<<<<

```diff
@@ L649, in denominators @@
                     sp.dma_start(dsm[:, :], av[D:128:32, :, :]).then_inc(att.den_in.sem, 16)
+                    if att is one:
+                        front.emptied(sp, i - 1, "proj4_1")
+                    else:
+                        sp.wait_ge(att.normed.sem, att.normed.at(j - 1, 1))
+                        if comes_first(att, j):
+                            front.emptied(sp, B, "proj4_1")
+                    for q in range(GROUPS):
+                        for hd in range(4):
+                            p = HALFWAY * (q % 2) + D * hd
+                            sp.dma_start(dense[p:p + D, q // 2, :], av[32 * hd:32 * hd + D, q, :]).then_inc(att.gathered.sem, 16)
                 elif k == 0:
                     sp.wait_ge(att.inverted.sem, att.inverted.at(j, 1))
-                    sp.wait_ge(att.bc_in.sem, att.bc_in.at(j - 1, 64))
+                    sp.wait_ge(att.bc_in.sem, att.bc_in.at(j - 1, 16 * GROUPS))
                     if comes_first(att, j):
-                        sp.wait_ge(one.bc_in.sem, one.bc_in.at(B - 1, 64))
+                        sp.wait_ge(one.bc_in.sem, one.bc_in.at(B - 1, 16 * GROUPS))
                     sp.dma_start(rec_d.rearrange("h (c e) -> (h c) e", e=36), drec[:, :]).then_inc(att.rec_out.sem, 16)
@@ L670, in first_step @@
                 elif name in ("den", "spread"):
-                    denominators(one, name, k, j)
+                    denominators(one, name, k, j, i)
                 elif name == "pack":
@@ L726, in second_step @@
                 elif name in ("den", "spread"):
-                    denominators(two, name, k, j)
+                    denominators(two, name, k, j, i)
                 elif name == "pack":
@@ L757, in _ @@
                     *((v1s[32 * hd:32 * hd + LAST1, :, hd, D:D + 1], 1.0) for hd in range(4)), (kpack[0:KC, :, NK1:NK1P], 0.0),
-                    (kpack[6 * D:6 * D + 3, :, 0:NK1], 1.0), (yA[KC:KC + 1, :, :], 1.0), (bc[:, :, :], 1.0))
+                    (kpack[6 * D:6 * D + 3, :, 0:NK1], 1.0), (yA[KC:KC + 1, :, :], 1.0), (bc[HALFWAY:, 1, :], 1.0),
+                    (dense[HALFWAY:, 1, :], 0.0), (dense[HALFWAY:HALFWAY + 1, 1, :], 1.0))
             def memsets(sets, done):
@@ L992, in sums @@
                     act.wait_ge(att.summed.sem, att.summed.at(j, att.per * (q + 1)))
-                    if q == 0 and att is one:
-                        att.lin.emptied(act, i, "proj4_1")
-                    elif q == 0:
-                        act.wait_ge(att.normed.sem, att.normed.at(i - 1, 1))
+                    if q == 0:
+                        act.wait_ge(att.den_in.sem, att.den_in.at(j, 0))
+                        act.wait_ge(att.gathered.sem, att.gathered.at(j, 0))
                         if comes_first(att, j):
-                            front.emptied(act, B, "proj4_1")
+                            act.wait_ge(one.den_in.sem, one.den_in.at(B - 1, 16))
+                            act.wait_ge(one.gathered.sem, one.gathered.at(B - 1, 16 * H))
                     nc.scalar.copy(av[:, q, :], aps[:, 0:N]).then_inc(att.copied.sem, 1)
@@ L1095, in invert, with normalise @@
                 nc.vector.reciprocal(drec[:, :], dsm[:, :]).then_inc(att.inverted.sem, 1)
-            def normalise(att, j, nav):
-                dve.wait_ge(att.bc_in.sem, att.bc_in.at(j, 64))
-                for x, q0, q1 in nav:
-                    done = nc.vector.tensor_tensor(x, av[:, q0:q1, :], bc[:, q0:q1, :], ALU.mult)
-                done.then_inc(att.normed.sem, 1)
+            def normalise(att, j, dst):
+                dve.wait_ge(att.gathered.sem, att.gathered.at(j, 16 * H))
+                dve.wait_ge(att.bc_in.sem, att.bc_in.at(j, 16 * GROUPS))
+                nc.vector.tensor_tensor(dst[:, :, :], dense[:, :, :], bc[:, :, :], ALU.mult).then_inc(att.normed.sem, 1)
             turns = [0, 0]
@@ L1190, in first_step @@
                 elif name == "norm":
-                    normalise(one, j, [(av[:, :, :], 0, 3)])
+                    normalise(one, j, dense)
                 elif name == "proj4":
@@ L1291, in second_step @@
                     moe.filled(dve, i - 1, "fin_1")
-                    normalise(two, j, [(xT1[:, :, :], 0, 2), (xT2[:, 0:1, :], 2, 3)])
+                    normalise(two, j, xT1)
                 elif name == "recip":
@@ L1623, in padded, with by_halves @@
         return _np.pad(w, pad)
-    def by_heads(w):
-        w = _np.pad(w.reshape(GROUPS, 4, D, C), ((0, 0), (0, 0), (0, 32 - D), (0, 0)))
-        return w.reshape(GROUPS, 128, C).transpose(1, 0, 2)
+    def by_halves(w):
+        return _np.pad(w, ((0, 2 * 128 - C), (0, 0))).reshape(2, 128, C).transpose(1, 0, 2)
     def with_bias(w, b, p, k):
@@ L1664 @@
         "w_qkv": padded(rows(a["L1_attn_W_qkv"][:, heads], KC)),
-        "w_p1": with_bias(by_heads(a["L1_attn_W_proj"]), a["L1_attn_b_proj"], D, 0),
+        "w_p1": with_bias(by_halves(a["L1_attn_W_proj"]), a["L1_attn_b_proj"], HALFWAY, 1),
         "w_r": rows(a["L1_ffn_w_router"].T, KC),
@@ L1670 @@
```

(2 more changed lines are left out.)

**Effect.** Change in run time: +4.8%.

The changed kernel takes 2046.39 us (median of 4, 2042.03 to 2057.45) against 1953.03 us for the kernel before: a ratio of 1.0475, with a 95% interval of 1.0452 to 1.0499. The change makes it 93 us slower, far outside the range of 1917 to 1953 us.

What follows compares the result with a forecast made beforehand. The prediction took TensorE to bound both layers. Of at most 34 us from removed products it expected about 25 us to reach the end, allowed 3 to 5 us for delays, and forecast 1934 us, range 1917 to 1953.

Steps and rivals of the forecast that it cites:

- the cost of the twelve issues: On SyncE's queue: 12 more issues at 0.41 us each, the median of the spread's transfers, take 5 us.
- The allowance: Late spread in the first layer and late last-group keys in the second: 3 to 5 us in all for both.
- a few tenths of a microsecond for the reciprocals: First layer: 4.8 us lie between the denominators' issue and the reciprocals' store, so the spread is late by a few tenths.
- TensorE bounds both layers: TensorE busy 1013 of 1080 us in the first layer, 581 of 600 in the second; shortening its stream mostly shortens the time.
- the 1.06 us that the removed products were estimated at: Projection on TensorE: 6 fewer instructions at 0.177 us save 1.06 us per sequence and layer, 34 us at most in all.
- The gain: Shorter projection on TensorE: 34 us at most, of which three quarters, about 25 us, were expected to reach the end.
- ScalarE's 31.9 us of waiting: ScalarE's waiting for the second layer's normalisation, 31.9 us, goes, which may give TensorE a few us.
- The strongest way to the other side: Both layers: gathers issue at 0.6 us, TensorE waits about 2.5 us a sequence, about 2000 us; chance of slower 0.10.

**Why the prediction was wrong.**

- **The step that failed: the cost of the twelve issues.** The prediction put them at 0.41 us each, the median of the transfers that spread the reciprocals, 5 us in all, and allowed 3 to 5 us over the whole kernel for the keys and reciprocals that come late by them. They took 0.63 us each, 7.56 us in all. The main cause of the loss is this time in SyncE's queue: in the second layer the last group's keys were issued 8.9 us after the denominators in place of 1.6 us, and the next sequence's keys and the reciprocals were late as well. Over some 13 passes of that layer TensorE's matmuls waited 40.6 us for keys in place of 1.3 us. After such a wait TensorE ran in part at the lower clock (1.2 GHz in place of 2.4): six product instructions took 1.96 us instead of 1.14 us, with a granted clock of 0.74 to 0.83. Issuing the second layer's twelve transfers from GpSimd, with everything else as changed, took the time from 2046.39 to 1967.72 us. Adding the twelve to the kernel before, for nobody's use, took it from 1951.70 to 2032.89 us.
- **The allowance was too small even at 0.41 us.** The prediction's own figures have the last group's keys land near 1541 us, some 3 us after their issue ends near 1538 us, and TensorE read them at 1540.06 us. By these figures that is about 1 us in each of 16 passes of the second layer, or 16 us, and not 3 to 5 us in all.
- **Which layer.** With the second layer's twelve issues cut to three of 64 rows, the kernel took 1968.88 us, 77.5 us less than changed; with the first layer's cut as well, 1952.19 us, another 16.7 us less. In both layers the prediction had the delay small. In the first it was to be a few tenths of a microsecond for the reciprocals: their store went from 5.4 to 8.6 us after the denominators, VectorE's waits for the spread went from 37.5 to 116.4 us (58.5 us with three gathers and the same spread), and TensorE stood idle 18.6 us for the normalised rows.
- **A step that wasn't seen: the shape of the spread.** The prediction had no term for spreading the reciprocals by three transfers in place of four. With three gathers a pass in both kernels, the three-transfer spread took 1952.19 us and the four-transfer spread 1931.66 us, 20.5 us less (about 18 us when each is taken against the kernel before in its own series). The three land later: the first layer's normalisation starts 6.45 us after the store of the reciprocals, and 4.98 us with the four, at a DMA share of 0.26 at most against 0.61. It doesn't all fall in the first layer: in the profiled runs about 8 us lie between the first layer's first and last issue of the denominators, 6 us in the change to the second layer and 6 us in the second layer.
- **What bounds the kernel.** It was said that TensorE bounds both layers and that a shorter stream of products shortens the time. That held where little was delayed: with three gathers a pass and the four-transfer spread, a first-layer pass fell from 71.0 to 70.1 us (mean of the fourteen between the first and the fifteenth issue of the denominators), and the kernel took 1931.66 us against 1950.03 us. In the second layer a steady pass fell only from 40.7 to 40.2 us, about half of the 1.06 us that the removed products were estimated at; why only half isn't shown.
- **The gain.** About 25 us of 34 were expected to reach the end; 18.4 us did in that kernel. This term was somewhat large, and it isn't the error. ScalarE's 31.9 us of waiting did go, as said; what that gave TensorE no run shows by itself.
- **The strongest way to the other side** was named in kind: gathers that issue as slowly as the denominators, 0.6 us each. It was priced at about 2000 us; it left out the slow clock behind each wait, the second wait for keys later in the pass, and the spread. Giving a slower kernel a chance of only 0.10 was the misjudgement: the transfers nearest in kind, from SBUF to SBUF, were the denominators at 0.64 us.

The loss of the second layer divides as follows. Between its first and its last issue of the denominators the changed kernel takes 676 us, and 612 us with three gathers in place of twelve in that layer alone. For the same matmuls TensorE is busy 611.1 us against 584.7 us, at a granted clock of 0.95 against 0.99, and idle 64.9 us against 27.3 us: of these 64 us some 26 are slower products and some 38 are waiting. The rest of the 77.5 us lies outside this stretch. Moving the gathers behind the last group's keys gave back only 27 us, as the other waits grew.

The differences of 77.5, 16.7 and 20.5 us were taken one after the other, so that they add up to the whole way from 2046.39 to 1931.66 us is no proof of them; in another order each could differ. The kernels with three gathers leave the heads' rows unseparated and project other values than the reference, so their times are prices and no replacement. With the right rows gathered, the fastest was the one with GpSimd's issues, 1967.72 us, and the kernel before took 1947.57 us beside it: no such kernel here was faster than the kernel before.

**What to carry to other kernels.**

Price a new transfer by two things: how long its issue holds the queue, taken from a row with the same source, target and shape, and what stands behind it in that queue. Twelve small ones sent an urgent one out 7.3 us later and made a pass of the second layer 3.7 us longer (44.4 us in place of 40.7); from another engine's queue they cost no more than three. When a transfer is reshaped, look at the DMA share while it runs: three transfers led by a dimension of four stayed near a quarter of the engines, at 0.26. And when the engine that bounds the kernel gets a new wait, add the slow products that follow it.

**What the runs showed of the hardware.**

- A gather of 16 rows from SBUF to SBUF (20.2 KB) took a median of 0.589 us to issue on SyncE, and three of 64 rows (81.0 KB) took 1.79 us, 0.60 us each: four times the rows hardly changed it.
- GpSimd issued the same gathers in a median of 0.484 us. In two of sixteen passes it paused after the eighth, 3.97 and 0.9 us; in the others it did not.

>>>>

Please reproduce, exactly as they appear above, the lines from the line containing "- ScalarE's 31.9" up to and including the line containing "prediction was wrong.**".

= Answer below =
- ScalarE's 31.9 us of waiting: ScalarE's waiting for the second layer's normalisation, 31.9 us, goes, which may give TensorE a few us.
- The strongest way to the other side: Both layers: gathers issue at 0.6 us, TensorE waits about 2.5 us a sequence, about 2000 us; chance of slower 0.10.

**Why the prediction was wrong.**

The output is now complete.